Penso que esta é a explicação para o facto de a associação de Jesus com cobradores de impostos ímpios ser ofensiva. Como a minha proposta não é aquilo de que a maioria dos leitores estará à espera, vou repeti-la brevemente. Os Evangelhos afirmam que Jesus foi criticado por se associar a cobradores de impostos, que eram considerados «ímpios» - pessoas que transgrediam sistemática e habitualmente a Lei. A maioria dos intérpretes do Novo Testamento presume que a

história de Zaqueu, apresentada em Lucas, revela o objetivo de Jesus: ele queria que os cobradores de impostos se arrependessem, restituíssem aquilo que tinham roubado, acrescentassem um pagamento de 20 por cento como multa e abandonassem a sua prática desonesta. Eu sugeri que isto não é correto. Primeiro, apenas Lucas apresenta Jesus como um reformador. Segundo, ninguém teria discordado se Jesus tivesse convencido os cobradores de impostos a abandonar o grupo dos ímpios: os outros teriam sido todos beneficiados com isso.
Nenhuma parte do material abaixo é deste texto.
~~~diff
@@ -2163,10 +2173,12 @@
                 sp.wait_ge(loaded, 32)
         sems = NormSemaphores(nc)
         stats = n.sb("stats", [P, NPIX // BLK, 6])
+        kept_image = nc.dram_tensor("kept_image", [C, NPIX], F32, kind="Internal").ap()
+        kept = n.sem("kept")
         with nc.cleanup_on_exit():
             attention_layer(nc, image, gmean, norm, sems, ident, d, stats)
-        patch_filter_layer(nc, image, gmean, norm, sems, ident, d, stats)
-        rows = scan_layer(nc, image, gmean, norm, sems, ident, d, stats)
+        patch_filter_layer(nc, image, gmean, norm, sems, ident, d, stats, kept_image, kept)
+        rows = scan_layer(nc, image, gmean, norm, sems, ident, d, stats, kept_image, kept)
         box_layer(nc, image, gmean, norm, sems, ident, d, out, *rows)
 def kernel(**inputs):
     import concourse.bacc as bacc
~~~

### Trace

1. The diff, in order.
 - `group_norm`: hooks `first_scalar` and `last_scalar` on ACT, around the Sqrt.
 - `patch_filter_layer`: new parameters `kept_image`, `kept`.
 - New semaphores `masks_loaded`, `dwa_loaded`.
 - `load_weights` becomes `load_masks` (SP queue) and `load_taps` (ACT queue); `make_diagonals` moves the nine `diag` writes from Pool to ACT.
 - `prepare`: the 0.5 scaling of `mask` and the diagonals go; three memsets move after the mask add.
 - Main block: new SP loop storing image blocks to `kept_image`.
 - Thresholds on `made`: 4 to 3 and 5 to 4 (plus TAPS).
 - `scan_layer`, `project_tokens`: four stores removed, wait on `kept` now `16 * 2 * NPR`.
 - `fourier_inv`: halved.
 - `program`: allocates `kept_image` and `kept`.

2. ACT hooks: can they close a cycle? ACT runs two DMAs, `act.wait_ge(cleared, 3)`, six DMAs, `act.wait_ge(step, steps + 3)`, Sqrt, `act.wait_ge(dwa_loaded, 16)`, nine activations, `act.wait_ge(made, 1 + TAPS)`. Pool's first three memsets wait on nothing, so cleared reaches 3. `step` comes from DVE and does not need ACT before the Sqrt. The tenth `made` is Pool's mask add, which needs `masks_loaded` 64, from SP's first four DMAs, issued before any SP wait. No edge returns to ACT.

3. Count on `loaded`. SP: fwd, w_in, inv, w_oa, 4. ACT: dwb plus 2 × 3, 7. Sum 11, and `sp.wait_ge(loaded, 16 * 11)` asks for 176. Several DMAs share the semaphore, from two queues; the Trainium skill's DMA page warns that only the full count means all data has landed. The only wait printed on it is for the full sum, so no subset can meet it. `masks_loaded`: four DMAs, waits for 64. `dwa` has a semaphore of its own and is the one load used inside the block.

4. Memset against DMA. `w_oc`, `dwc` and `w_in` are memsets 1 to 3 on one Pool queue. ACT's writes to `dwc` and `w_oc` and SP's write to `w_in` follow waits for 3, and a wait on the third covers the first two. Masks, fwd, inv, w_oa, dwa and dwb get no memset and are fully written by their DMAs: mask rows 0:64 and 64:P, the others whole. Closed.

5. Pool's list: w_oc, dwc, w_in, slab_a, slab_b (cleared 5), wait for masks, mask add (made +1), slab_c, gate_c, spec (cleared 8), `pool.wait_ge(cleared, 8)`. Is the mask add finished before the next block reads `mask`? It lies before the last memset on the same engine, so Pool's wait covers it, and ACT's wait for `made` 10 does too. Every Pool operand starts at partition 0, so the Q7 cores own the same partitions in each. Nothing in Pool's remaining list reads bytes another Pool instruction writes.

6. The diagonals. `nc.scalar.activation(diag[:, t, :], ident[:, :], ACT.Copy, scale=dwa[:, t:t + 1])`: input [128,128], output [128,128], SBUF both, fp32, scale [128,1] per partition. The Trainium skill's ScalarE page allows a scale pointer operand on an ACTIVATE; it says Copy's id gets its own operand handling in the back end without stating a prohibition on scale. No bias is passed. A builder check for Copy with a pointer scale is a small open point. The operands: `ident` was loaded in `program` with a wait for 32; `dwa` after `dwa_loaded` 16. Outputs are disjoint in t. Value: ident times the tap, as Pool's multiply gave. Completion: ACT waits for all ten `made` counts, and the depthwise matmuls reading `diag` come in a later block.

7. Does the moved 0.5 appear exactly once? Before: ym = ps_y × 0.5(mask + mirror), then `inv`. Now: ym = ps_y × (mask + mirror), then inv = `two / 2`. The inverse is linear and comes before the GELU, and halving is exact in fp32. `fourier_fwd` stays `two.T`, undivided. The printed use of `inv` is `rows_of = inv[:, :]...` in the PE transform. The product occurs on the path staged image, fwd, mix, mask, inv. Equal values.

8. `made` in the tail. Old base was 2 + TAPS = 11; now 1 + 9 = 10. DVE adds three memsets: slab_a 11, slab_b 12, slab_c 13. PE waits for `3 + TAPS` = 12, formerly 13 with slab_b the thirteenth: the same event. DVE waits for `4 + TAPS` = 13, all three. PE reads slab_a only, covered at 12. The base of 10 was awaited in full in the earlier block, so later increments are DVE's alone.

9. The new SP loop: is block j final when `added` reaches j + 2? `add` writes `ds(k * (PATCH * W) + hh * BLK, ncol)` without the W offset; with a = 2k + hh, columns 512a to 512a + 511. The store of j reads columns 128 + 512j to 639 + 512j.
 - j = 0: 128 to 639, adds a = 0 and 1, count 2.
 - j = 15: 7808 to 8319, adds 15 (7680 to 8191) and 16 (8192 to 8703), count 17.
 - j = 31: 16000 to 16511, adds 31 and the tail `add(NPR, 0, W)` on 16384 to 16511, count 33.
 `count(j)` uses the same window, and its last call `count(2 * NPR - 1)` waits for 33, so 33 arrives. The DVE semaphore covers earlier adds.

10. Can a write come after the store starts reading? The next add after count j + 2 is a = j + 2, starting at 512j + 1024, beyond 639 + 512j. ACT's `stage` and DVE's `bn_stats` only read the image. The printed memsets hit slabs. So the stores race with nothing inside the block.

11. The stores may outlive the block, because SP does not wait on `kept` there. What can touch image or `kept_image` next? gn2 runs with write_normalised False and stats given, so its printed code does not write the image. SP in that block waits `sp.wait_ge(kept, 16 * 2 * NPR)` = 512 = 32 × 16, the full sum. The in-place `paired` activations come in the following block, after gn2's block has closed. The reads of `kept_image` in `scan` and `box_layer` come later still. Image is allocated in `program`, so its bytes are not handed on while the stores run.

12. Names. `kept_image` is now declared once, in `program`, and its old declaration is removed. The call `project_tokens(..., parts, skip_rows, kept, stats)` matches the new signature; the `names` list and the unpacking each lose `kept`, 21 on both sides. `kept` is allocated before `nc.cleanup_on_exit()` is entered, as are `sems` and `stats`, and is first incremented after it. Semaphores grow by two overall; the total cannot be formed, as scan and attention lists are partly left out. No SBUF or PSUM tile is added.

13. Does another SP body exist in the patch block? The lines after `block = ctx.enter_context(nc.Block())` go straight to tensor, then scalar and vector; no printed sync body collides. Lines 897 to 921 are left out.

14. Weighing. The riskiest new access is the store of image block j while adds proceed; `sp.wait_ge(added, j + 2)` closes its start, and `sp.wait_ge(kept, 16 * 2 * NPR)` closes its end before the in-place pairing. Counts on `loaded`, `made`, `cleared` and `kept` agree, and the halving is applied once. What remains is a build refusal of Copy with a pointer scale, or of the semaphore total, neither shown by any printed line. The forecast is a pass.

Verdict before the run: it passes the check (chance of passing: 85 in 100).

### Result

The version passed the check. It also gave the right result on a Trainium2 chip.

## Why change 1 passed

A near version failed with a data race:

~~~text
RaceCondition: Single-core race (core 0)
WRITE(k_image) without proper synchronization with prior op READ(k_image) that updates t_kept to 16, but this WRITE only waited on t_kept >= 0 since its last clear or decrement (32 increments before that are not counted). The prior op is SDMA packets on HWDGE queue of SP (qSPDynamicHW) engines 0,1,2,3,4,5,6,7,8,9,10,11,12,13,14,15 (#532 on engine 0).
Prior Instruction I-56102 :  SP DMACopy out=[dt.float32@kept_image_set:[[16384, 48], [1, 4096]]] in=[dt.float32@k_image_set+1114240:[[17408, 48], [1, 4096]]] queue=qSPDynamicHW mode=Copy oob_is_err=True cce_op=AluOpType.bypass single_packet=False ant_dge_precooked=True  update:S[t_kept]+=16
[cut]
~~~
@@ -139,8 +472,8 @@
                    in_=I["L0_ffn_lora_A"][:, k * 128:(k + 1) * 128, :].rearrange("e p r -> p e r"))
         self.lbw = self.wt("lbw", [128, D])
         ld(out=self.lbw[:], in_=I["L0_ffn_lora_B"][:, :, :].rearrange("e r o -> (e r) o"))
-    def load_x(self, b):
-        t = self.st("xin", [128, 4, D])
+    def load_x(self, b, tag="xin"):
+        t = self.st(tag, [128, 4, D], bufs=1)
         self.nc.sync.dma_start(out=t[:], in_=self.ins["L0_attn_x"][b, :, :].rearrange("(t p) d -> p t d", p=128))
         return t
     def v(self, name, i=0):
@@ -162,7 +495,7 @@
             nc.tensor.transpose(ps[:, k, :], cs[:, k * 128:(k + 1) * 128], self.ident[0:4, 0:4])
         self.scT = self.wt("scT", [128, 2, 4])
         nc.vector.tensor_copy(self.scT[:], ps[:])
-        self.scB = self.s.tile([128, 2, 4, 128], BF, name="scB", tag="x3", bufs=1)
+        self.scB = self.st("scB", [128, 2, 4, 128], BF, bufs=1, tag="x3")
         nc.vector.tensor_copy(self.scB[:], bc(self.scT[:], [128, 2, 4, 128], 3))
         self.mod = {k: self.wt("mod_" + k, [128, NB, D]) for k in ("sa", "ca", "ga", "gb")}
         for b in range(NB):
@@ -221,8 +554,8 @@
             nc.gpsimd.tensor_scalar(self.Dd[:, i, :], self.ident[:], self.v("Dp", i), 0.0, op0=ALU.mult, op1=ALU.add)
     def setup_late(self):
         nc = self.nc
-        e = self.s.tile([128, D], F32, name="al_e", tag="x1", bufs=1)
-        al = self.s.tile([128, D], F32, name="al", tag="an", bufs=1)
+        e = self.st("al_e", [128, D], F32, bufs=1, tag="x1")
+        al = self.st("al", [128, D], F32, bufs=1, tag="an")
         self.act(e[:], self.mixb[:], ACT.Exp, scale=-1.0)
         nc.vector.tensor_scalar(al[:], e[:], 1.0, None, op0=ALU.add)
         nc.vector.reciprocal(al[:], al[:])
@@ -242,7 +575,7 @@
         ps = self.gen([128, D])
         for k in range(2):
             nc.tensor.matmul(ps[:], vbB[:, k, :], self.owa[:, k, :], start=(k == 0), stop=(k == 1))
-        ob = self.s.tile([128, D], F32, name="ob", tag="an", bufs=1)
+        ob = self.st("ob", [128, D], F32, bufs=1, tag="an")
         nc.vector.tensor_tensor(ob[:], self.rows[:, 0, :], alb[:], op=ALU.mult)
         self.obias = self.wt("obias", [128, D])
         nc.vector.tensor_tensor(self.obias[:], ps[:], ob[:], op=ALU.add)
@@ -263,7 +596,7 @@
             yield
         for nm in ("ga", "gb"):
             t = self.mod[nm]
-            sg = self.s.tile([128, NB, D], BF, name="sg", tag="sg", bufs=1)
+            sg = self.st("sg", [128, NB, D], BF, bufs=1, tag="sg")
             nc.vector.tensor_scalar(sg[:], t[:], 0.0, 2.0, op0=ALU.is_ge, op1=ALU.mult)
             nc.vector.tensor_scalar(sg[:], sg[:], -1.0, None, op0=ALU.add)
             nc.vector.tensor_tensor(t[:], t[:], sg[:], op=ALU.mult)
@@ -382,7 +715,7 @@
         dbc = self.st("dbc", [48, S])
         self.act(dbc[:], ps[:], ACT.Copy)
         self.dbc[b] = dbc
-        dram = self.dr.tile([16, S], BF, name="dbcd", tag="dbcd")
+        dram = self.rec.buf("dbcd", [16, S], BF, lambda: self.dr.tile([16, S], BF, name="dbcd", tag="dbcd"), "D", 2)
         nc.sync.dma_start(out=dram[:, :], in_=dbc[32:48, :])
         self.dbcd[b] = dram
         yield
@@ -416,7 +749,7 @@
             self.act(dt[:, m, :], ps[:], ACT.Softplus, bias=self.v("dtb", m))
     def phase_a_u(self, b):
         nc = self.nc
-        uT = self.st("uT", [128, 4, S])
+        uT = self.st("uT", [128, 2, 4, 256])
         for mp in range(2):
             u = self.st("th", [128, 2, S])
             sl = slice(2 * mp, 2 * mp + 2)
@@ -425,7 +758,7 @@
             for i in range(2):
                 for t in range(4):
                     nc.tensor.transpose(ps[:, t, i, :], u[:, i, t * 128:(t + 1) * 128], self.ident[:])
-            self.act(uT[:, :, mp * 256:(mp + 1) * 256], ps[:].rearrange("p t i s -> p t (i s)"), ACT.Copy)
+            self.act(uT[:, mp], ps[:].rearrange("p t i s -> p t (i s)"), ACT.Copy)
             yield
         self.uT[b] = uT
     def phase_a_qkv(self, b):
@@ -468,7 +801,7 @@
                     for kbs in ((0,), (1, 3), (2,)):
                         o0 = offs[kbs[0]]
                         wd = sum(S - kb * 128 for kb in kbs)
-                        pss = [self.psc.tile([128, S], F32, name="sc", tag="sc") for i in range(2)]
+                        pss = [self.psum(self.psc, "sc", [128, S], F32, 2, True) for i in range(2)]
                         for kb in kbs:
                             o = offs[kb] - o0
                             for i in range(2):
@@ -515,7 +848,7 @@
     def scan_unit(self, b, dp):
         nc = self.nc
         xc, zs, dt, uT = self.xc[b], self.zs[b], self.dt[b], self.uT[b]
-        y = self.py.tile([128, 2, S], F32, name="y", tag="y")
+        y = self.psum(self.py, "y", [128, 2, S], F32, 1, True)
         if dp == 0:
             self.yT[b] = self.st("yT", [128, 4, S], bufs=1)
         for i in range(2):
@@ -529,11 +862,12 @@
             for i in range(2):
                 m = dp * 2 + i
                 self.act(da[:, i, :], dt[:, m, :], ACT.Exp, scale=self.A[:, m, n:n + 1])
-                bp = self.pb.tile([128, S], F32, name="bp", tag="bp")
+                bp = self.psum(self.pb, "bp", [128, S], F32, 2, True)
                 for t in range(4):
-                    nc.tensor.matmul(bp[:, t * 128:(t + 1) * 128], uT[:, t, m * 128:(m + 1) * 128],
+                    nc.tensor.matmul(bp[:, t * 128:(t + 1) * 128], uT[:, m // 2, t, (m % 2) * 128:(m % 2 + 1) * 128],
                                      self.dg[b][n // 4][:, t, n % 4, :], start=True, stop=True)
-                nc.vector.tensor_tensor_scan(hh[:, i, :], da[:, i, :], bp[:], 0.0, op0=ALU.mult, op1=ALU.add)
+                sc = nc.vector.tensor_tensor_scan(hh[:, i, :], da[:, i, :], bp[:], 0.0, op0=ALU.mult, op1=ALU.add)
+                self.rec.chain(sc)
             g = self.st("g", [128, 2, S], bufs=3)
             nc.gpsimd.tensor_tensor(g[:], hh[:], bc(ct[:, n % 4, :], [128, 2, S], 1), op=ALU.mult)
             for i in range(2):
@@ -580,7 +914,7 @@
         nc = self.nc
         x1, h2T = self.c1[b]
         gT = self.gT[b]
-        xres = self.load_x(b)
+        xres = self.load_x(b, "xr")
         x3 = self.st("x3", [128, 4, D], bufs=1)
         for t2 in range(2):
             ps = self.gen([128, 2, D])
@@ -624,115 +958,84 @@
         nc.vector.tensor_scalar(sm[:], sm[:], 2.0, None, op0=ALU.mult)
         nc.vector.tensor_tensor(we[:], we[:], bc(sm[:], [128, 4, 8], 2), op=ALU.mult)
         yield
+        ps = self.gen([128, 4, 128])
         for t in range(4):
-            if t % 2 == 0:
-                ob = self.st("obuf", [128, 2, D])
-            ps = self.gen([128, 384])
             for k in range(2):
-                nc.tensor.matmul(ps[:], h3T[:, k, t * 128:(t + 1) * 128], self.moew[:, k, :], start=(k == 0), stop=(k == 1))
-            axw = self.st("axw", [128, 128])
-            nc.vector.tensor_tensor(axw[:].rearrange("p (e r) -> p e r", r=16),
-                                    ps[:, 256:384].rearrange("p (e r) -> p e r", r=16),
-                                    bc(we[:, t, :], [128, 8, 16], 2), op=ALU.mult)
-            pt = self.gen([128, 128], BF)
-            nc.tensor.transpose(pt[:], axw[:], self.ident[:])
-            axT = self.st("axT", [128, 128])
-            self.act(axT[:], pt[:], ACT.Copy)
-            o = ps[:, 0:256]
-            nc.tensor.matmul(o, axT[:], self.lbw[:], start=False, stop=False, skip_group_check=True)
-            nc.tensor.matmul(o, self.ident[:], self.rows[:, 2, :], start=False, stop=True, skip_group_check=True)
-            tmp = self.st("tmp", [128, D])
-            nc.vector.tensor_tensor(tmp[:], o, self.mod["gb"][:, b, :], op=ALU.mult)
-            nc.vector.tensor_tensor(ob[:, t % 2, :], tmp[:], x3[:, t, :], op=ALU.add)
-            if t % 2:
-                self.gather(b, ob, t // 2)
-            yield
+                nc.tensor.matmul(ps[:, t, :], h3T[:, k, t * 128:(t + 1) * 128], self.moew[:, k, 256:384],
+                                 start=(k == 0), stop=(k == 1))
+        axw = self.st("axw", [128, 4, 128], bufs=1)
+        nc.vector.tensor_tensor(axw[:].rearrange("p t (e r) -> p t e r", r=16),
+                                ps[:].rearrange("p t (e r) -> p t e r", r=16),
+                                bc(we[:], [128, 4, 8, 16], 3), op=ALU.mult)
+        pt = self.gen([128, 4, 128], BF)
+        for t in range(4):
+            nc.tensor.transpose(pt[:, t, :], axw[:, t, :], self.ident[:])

Se ele tivesse sido um reformador de cobradores de impostos desonestos bem sucedido não teria sido alvo de crítica. Mas, de facto, ele era criticado por causa da sua associação com cobradores de impostos. Isto é difícil de explicar e eu apresentei uma hipótese de explicação para a crítica de que Jesus foi alvo: ele anunciou aos cobradores de impostos que Deus os amava e disse às outras pessoas que os cobradores de impostos entrariam no Reino de Deus antes das pessoas justas. Isto é, ele parece ter dito, de facto, que, se eles o aceitassem a ele e à sua mensagem, Deus os incluiria no Reino - apesar de não se terem arrependido e emendado, tal como a Lei exigia (restituição, 20 por cento de multa, sacrifício de reparação). Isto teria sido ofensivo sob dois aspetos: Jesus não tentou fazer valer os mandamentos da Lei judaica que estipulam como uma pessoa se transforma de ímpia em justa; Jesus considerava-se a si próprio como alguém que tinha o direito de dizer quem entraria no Reino.